Ainda em relação à maneira como são dispostas as três camadas texturais do compasso 14 ao 22, é possível observar um revezamento entre as duas camadas texturais superiores, enquanto as estruturas que constituem o baixo estão em constante atividade. Linha melódica e estruturas de acompanhamento se intercalam a cada compasso (compasso 14 ao 22), onde uma camada textural preenche o espaço aberto pela outra.

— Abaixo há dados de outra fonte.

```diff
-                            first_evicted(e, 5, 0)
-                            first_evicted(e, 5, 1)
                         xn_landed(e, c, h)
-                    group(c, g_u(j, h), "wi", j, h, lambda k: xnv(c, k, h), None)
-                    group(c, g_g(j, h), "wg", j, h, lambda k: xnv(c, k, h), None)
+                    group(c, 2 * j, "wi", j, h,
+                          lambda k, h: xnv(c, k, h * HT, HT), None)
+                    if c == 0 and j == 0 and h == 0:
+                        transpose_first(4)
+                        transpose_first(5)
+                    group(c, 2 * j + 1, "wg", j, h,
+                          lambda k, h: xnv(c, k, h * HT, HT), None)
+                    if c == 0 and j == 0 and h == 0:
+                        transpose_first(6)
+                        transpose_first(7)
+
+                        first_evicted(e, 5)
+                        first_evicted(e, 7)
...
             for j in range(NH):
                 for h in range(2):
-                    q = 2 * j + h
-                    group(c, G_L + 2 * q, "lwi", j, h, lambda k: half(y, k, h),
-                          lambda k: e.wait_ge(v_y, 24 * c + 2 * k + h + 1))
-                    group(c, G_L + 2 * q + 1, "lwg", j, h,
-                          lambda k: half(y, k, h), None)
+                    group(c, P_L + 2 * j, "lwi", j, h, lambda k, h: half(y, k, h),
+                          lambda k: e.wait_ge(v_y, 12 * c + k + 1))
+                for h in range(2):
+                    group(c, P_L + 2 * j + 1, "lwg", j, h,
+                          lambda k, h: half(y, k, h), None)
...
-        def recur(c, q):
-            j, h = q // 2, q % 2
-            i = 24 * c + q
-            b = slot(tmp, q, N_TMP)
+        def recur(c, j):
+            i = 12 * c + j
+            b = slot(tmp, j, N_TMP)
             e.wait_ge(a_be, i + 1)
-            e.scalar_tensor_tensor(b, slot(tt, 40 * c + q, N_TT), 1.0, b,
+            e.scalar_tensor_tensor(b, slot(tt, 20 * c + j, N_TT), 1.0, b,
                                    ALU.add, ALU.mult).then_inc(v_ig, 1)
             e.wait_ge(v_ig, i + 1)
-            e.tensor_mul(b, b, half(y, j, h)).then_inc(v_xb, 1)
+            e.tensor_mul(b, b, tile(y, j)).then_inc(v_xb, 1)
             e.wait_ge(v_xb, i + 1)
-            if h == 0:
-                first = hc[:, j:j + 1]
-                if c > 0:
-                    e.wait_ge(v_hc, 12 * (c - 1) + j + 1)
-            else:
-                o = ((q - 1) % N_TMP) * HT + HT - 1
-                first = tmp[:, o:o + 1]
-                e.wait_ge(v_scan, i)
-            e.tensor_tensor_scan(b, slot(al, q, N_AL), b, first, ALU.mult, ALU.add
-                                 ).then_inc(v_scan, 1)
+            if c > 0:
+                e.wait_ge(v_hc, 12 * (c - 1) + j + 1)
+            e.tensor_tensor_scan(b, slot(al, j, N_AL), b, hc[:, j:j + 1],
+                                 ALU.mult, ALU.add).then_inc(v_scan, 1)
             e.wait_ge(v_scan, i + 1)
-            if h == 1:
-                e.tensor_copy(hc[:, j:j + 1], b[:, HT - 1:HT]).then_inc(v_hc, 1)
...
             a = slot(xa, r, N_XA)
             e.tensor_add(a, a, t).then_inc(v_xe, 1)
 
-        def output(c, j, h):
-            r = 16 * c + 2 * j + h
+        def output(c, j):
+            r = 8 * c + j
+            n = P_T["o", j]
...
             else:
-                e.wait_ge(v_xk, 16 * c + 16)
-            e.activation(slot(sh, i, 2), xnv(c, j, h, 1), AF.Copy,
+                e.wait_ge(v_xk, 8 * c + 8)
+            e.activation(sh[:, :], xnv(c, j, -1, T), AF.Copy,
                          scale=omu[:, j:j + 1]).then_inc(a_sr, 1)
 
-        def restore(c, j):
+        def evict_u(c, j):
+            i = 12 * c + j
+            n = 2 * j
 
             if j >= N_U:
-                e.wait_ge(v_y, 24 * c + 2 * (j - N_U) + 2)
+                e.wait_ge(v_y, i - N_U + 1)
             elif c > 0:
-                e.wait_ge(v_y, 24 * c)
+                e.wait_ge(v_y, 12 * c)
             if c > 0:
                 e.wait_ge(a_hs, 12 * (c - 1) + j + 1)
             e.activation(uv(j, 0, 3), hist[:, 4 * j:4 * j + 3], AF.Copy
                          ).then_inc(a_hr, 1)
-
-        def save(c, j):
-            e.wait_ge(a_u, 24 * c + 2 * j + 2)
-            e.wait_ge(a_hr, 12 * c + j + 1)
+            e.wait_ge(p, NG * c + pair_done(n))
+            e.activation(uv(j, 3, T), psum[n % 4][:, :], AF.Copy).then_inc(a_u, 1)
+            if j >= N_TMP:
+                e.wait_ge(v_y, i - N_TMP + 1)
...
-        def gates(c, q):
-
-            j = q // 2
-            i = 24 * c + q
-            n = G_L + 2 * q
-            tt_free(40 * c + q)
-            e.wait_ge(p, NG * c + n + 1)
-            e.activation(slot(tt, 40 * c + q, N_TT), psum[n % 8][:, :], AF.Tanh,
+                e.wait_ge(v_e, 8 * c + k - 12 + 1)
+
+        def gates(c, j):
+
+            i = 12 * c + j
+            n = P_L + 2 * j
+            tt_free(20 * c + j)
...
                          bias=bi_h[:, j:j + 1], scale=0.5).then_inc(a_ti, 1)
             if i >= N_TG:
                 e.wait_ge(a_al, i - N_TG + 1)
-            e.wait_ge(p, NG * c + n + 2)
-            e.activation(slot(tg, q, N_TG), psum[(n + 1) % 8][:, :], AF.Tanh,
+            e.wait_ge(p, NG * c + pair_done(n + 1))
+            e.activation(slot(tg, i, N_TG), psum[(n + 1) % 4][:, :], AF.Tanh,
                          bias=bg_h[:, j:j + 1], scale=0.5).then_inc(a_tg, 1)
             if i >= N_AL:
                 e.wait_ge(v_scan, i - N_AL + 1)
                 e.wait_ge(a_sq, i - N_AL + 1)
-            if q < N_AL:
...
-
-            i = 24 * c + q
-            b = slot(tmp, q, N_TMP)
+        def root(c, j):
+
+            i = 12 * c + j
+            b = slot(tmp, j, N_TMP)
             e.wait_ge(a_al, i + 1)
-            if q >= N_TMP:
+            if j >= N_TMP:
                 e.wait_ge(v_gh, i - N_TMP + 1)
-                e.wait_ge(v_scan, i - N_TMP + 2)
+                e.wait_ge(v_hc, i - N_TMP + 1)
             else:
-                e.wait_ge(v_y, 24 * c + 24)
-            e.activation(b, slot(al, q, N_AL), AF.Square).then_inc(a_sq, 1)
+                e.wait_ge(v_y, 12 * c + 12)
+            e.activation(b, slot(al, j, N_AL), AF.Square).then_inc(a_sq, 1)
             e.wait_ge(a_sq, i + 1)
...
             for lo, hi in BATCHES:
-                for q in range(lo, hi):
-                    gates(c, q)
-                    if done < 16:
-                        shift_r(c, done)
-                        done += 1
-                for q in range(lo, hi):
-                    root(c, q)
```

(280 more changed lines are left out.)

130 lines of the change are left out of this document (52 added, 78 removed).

Do compasso 22 ao 26, estas camadas se intercalam a cada quatro semicolcheias, numa textura polifônica promovida pelo baixo condutor harmônico, pela linha melódica principal, e por uma linha melódica secundária (acompanhamento em formato melódico).

Em suma, a linha-guia anteriormente reconhecida na seção de introdução se mantém relativamente estável: “ (8) . x . . x . . x ”. Este padrão “submerge” no acontecimento musical, como observa Oliveira Pinto, atravessando as mudanças na textura, podendo ser reconhecida nas acentuações melódicas e em estruturas de acompanhamento. Trata-se de um ostinato variado, sendo que algumas variações da linha- guia auxiliam na delimitação da forma interna da seção, apresentando variações que conduzem à repetição dos 16 compassos da seção (compassos 28 e 29) e à finalização da seção (compassos 31 e 32).